Why did I ever agree to this? The duel with Caius Nerva—Maddox went too far. I should have just let him…

Riker grunted as a branch slashed his left check. He’d missed seeing it because his bionic eye had short-circuited twelve hours ago. Something in the atmosphere—a lousy spore or germ—had infected who knew what inside the eye. This place devoured technical equipment, rendering it inoperative better than cyber-warriors could dream. No wonder no colonists had committed to settling this hellhole. Or if they had, the unlucky sods were long dead, fertilizing the gloomy abode.

Of course, the penal authorities had taken his bionic arm. Then they’d dropped him from orbit before departing to their cozy quarters. The Scorpions found him several hours later. The beginning of a long and painful initiation into Loki society had begun soon thereafter.

The prisoners, the Scorpions as they called themselves, had flintlocks—wooden barrels firing hard knots of wood. They had primitive huts and a brutal pecking order. The worst offenders were the ones who used poisons, both natural and concocted. Those criminals possessed blow darts and “claws” affixed to their fingers, the tips glistening with killing toxins.

The Scorpions were on the bottom of the giant mountain, the lowest strata of criminals. The little time he’d been with them, Riker had learned they mostly thought of ways to invade higher country. The higher one went here, the less funguses and hot bacterium there was. The Scorpions were too diseased, though, to fight on equal footing against the higher tribes. The lower one went on Loki Prime, the more deadly everything became to human existence.

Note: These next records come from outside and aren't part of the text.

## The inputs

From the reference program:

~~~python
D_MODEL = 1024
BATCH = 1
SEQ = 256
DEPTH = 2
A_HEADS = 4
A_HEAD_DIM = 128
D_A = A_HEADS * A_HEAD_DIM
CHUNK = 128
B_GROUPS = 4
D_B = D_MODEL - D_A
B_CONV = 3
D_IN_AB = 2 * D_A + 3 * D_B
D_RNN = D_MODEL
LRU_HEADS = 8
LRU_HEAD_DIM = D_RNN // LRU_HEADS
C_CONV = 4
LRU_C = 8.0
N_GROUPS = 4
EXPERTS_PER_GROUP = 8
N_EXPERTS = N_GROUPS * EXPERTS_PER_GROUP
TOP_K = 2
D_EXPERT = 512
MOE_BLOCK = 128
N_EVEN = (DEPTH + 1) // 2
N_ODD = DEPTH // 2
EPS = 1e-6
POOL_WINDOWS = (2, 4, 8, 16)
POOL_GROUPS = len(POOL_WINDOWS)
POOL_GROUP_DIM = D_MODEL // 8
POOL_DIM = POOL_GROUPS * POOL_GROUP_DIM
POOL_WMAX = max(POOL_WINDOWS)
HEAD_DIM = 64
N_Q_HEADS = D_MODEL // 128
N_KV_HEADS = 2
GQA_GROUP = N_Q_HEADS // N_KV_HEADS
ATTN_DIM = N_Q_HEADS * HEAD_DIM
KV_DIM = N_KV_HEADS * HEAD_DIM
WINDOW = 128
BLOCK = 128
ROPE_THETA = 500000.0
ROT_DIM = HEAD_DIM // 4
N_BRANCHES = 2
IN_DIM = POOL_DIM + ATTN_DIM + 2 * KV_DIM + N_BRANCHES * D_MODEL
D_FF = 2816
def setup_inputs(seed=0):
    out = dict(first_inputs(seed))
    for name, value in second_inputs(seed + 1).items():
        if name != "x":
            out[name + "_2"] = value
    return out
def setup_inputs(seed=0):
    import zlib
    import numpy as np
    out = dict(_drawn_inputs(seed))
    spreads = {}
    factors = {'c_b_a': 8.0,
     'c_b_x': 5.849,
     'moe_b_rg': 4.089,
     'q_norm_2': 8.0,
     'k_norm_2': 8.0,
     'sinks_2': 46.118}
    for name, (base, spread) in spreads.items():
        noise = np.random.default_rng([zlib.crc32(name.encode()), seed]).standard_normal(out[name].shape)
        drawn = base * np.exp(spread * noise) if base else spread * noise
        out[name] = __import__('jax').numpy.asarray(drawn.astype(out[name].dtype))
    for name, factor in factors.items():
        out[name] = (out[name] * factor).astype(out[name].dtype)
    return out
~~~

Yet that’s where Riker went: down. Behind him, Scorpions shrieked their war cries.

Riker glanced back. He saw them, ravaged individuals wearing cloth masks. Many had open sores on their bodies. The masks were wet with foul toxins, helping to keep out things like red rot. The toxins in the mouth-cloths made the wearers high and extra-savage. It was the trade-off for protection.

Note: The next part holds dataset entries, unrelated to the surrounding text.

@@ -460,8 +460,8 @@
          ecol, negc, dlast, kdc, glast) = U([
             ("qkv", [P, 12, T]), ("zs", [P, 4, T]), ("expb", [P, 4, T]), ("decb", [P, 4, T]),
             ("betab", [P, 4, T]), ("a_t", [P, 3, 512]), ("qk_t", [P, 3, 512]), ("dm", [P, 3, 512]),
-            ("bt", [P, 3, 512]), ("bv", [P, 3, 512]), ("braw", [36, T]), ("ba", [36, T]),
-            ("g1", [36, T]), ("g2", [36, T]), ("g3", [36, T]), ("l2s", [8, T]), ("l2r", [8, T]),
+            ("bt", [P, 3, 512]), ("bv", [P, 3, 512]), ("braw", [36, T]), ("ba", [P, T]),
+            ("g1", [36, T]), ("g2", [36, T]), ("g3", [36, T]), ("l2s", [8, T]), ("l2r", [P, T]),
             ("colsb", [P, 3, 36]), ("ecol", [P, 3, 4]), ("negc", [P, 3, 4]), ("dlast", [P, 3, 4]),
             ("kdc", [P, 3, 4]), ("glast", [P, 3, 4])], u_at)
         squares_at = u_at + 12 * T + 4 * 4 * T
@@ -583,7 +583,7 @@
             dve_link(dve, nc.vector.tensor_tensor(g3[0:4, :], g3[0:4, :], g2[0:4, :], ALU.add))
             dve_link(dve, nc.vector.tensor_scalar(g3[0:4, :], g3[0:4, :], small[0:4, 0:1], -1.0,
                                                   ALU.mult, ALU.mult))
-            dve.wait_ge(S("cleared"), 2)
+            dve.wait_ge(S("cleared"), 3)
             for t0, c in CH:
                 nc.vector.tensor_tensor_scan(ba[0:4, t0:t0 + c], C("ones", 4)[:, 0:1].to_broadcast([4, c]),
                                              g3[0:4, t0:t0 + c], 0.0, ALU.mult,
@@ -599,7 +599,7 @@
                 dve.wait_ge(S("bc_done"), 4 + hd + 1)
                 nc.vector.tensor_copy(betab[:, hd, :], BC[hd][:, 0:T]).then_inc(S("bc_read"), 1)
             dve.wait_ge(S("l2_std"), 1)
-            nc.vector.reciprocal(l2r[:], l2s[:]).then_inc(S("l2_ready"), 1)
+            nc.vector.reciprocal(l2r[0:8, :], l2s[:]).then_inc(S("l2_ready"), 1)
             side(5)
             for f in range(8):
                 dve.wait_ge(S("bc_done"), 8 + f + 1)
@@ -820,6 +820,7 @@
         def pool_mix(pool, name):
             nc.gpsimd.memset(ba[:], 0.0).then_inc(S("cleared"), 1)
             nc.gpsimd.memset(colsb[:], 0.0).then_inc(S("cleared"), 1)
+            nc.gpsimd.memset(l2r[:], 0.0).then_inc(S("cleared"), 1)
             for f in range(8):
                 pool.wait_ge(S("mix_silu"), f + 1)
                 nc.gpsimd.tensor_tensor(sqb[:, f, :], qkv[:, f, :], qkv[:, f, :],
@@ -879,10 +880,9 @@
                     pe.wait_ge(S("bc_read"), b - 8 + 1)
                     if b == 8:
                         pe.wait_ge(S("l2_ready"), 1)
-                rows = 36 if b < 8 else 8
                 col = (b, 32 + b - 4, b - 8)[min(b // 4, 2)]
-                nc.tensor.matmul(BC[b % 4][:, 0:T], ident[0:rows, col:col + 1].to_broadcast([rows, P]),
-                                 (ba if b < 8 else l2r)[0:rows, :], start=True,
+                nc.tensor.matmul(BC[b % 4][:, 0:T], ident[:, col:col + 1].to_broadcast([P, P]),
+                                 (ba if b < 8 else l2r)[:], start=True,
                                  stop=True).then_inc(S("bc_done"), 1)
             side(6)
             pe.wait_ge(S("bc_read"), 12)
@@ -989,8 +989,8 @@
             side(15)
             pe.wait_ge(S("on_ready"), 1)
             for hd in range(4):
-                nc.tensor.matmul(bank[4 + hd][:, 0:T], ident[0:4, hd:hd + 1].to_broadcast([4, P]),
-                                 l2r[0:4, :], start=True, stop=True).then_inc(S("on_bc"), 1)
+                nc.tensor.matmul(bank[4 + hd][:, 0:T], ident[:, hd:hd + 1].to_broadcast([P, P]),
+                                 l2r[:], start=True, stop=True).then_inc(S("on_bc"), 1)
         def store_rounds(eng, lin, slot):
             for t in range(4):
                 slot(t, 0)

I would have stayed in their compound, but I think they planned cannibalism. These scoundrels knew I wasn’t one of them. They kept calling me a weasel, a snitch.

Riker dearly wanted to blame Captain Maddox for his fix. The youngster seldom stayed on script with anything. Yet, the captain had great instincts for making the right moves. Brigadier O’Hara had explained that Maddox would be coming for him. The tech boys were putting a bug in him, the safe technical kind. The captain would use a locator to find and retrieve him.